Dua Kelurahan Terparah Akibat Luapan Sungai Wanggu
Dampak banjir paling parah tercatat di dua permukiman di Kelurahan Kambu, yakni 100 rumah di Jalan Mangkeray dan 76 bangunan di Jalan Hidayatullah terendam air. Sementara itu, di Kelurahan Lepo-Lepo, Kecamatan Baruga, sebanyak 153 unit rumah di lima RT terdampak akibat luapan Sungai Wanggu.
Selain itu, sebaran banjir juga mencakup wilayah berikut:
- Kelurahan Baruga: 23 unit rumah terendam di RT 7, RT 8, dan RT 19.
- Kelurahan Poasia: 109 rumah di Jalan Kedondong dan Jalan Kampung Baru.
- Kelurahan Wua-Wua: Puluhan rumah di sembilan RT serta 19 bangunan di Jalan La Ode Hadi (Lorong Veteran).
- Kecamatan Kadia & Abeli: Banjir melanda sejumlah titik permukiman warga.
Kerusakan Sektor Pertanian dan Infrastruktur
Banjir tidak hanya merendam permukiman, tetapi juga merusak sedikitnya 50 hektare lahan pertanian sawah di Kelurahan Baruga. Selain itu, sejumlah ruas jalan di Kota Kendari dilaporkan mengalami kerusakan akibat terjangan air yang deras.

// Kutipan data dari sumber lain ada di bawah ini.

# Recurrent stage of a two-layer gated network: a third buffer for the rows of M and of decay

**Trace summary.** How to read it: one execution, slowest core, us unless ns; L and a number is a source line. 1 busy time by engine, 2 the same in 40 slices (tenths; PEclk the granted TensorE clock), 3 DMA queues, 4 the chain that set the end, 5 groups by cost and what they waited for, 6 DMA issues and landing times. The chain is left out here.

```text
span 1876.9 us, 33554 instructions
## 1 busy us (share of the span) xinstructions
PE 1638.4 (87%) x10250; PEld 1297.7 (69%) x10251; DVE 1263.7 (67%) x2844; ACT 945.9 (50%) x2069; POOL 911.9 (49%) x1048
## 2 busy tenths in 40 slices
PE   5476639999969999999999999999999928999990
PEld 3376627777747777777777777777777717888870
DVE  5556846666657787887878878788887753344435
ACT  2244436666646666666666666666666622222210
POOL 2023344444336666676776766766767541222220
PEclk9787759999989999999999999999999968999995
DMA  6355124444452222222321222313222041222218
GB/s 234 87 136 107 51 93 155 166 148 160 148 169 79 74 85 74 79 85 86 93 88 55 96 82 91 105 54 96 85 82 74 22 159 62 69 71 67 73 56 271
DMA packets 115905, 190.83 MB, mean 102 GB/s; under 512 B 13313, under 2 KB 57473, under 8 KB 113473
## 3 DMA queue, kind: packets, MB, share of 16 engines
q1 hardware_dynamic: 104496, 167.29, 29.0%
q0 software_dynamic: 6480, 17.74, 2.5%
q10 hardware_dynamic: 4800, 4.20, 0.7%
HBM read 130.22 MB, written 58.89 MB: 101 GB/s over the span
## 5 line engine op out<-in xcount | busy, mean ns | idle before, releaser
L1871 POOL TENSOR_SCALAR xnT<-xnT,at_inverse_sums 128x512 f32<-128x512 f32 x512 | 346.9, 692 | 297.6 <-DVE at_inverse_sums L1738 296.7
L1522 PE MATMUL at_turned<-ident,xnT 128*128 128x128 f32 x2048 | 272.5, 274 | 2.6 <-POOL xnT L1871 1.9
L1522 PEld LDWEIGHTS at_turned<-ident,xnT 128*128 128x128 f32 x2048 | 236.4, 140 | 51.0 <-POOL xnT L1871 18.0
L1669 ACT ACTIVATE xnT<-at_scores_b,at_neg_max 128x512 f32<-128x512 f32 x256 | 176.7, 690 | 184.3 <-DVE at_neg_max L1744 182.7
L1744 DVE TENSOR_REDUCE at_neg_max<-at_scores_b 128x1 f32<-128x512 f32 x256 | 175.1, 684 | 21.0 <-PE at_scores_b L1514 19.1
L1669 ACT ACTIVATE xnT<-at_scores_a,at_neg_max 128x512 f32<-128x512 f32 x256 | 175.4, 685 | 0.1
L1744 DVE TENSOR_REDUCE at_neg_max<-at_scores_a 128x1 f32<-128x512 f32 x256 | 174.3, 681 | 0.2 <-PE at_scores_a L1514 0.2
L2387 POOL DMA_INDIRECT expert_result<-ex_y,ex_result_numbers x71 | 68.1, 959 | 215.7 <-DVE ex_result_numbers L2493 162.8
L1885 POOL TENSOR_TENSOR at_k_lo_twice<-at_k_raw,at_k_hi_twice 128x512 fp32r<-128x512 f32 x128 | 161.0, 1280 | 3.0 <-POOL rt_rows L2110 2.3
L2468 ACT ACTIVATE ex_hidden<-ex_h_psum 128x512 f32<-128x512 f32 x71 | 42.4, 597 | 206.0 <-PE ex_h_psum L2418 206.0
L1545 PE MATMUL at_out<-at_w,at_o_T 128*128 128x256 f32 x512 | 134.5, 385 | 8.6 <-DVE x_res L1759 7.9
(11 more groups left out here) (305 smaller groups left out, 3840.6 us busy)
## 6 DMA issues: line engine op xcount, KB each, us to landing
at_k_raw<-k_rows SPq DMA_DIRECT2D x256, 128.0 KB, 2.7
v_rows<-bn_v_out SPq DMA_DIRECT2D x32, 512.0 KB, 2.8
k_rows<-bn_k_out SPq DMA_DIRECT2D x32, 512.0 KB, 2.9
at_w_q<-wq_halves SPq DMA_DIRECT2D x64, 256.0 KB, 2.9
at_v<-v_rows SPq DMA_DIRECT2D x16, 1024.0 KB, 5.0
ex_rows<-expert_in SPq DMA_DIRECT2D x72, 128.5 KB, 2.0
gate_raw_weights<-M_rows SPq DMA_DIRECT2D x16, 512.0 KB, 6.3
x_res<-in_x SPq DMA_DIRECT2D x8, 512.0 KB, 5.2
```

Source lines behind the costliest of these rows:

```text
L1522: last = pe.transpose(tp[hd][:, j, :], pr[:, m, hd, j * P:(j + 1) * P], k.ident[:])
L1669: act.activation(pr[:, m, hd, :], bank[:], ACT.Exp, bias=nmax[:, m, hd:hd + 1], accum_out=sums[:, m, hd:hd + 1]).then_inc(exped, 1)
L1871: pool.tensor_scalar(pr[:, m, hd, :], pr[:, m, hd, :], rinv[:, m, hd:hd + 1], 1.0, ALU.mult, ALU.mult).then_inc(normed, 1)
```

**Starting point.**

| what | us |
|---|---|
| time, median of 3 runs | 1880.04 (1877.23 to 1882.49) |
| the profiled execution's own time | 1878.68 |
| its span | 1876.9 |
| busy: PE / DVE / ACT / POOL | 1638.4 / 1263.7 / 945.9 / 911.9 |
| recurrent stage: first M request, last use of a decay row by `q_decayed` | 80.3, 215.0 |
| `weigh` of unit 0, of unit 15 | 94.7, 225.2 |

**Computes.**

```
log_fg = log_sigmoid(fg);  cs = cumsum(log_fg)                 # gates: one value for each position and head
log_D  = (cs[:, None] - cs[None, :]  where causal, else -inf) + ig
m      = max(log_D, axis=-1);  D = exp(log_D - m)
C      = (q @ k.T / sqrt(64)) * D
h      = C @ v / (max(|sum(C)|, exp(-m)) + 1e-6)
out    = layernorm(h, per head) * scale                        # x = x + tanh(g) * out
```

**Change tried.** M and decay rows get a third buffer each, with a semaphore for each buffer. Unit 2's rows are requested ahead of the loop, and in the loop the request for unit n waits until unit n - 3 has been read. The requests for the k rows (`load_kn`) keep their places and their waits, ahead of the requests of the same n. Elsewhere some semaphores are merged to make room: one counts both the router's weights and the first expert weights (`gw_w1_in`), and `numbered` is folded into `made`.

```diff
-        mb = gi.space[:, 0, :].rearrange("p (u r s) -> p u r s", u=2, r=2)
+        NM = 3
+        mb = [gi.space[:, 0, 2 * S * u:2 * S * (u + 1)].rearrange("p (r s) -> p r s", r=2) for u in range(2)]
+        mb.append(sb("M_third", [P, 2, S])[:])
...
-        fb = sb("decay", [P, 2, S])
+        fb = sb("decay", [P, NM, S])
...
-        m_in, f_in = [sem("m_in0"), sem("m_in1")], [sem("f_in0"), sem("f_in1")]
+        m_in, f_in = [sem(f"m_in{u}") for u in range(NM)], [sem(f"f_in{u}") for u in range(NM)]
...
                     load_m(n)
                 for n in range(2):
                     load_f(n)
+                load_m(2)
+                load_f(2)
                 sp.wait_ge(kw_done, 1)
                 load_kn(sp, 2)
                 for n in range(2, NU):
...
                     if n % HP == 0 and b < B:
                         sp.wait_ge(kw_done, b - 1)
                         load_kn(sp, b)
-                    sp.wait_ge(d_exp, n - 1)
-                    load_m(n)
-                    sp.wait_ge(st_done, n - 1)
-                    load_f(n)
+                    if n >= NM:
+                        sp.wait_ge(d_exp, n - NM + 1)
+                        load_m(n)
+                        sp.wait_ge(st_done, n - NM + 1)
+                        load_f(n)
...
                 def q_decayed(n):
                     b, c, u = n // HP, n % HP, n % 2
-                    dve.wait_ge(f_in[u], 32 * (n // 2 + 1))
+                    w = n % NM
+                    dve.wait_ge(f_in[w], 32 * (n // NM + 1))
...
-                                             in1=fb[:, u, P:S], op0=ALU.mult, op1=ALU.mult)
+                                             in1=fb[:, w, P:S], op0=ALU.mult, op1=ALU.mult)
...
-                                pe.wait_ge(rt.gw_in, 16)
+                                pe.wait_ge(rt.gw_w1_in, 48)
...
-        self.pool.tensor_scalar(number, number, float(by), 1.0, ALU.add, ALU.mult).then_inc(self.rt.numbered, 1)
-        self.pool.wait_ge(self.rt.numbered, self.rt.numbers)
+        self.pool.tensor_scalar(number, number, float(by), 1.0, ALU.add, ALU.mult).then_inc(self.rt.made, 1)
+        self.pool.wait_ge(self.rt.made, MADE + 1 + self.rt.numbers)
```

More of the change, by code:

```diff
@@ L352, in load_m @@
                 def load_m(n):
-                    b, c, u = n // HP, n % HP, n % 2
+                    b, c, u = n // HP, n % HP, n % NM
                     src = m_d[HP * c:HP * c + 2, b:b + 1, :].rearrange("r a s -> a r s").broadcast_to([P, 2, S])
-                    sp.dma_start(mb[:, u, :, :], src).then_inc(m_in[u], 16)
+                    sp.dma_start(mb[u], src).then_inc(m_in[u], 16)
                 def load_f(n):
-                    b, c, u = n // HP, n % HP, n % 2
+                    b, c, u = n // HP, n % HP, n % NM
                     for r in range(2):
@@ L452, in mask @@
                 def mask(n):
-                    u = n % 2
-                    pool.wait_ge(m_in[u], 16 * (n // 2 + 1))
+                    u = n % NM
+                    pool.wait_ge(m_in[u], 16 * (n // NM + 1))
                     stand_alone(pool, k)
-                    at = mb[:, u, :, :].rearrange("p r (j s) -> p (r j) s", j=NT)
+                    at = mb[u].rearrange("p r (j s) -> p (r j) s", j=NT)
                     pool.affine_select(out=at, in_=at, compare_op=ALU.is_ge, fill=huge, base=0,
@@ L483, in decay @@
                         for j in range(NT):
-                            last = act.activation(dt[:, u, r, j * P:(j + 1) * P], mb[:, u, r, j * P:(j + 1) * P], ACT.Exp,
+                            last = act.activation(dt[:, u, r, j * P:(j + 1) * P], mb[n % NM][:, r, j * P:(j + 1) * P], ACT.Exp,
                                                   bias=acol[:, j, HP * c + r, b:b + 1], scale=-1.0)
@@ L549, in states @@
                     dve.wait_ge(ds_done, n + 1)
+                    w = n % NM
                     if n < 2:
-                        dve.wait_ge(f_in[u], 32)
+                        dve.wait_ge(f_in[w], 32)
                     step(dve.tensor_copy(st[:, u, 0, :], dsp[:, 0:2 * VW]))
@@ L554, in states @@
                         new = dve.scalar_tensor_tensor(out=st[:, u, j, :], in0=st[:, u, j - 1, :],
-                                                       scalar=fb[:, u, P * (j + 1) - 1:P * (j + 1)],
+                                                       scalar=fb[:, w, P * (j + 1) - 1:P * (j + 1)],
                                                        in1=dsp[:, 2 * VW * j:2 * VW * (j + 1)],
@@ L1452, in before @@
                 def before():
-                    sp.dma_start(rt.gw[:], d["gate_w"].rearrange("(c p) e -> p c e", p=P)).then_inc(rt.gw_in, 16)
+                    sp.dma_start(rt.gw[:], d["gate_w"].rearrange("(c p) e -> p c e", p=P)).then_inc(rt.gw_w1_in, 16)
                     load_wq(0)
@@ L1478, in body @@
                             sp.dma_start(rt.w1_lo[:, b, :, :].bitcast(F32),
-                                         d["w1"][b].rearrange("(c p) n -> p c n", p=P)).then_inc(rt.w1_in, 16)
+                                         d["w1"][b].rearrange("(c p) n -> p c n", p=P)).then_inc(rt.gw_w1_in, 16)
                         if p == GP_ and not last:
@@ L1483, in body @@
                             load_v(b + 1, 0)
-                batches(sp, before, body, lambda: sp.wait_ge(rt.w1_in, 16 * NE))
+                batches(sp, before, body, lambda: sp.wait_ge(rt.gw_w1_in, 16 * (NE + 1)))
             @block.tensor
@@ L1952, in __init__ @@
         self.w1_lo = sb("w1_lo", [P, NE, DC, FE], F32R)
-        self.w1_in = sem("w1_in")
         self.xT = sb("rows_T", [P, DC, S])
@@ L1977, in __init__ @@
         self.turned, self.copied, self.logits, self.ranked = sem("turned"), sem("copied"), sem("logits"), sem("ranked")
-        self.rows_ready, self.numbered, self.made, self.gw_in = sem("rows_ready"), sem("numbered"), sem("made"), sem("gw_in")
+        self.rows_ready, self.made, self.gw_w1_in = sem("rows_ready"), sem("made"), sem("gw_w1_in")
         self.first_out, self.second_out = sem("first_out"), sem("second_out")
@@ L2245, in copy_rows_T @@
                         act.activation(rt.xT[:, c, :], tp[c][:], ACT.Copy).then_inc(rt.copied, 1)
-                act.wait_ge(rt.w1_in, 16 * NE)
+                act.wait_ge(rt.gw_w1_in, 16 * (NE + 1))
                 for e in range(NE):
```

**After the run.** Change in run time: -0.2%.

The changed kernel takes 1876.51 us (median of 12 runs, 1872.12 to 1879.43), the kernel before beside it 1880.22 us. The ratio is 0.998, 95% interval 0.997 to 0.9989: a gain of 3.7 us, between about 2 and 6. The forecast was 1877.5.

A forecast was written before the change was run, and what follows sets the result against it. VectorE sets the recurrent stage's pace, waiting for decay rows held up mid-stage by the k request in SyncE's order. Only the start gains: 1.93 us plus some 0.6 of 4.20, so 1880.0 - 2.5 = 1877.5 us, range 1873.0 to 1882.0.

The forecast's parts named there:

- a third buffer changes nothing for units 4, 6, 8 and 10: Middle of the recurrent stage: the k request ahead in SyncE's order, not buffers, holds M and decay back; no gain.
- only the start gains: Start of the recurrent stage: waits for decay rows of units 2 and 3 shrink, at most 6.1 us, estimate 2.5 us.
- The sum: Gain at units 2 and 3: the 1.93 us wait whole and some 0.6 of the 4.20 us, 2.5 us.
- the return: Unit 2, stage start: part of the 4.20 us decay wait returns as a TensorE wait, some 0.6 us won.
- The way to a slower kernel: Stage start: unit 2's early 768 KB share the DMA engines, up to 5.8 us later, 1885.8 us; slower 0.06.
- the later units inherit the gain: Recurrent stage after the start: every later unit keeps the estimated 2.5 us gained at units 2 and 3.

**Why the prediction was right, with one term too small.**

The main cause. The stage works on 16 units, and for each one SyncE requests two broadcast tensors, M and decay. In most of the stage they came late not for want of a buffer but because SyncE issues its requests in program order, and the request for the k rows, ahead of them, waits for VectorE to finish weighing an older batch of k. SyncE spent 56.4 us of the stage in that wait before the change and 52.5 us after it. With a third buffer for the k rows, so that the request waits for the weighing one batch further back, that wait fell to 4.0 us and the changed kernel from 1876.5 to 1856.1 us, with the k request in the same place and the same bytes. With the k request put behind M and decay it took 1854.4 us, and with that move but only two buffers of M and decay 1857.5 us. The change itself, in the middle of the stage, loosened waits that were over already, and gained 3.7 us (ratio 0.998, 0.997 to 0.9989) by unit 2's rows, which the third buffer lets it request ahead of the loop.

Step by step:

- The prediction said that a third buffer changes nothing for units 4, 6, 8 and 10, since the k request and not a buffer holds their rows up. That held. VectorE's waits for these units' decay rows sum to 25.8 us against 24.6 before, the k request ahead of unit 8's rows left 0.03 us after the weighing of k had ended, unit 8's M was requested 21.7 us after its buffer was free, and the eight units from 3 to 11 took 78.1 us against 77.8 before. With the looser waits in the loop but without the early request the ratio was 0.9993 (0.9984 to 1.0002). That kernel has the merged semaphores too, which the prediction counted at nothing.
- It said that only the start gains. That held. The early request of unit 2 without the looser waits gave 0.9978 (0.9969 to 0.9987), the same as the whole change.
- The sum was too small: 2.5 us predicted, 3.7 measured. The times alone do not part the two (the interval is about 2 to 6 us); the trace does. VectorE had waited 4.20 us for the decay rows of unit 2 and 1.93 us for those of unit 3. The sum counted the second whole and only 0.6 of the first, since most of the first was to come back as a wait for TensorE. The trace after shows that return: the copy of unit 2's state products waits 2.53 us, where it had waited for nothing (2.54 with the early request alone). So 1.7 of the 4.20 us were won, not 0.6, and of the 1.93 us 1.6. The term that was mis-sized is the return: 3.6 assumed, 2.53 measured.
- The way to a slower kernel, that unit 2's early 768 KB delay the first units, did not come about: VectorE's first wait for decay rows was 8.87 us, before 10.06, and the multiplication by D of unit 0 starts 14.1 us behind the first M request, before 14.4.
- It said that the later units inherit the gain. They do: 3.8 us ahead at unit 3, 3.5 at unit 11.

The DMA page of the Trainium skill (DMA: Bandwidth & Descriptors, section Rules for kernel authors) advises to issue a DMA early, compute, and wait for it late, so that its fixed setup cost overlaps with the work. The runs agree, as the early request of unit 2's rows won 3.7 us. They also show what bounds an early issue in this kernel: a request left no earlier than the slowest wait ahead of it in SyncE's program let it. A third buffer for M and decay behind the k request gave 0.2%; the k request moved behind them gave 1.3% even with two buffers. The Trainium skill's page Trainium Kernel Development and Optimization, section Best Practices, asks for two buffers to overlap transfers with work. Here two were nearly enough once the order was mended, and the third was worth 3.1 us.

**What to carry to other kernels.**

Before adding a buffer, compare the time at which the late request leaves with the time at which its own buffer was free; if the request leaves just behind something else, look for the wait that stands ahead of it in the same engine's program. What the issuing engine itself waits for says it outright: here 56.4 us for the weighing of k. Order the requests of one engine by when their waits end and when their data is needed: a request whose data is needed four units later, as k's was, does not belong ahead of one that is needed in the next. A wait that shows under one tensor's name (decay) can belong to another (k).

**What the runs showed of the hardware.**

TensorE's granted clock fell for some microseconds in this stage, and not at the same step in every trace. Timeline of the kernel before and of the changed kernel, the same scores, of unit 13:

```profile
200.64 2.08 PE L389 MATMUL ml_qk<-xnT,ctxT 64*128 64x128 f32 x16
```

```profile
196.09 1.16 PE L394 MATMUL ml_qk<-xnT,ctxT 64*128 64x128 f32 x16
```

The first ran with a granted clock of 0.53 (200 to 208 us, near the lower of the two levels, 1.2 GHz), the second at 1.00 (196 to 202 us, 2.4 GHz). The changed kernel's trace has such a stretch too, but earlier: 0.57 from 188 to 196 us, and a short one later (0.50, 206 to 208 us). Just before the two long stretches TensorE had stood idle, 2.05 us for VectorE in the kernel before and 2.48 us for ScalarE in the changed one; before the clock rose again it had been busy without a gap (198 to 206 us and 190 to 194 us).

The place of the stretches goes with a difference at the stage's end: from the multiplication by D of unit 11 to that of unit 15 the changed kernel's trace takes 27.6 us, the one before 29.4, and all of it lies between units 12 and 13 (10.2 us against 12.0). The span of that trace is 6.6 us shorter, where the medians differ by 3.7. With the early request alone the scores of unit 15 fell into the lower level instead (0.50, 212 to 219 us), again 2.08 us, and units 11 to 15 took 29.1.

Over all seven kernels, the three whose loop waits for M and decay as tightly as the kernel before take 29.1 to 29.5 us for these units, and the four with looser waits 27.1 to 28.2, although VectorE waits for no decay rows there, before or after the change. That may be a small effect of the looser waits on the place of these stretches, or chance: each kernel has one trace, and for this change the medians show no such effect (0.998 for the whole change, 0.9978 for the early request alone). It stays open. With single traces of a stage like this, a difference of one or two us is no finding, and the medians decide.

Ancaman Tanah Longsor dan Imbauan Kesiapsiagaan
Selain banjir, curah hujan tinggi di Kendari juga memicu tanah longsor di beberapa titik. Cornelius menambahkan bahwa enam unit rumah di Anduonohu dan satu unit rumah di Kecamatan Kendari Barat mengalami kerusakan akibat tertimpa material longsor.
Pihak BPBD Kota Kendari terus melakukan pemantauan di lapangan dan mengimbau masyarakat untuk tetap tenang namun meningkatkan kesiapsiagaan. Upaya mitigasi terus dilakukan guna meminimalisir risiko lebih lanjut di tengah kondisi cuaca yang masih tidak menentu.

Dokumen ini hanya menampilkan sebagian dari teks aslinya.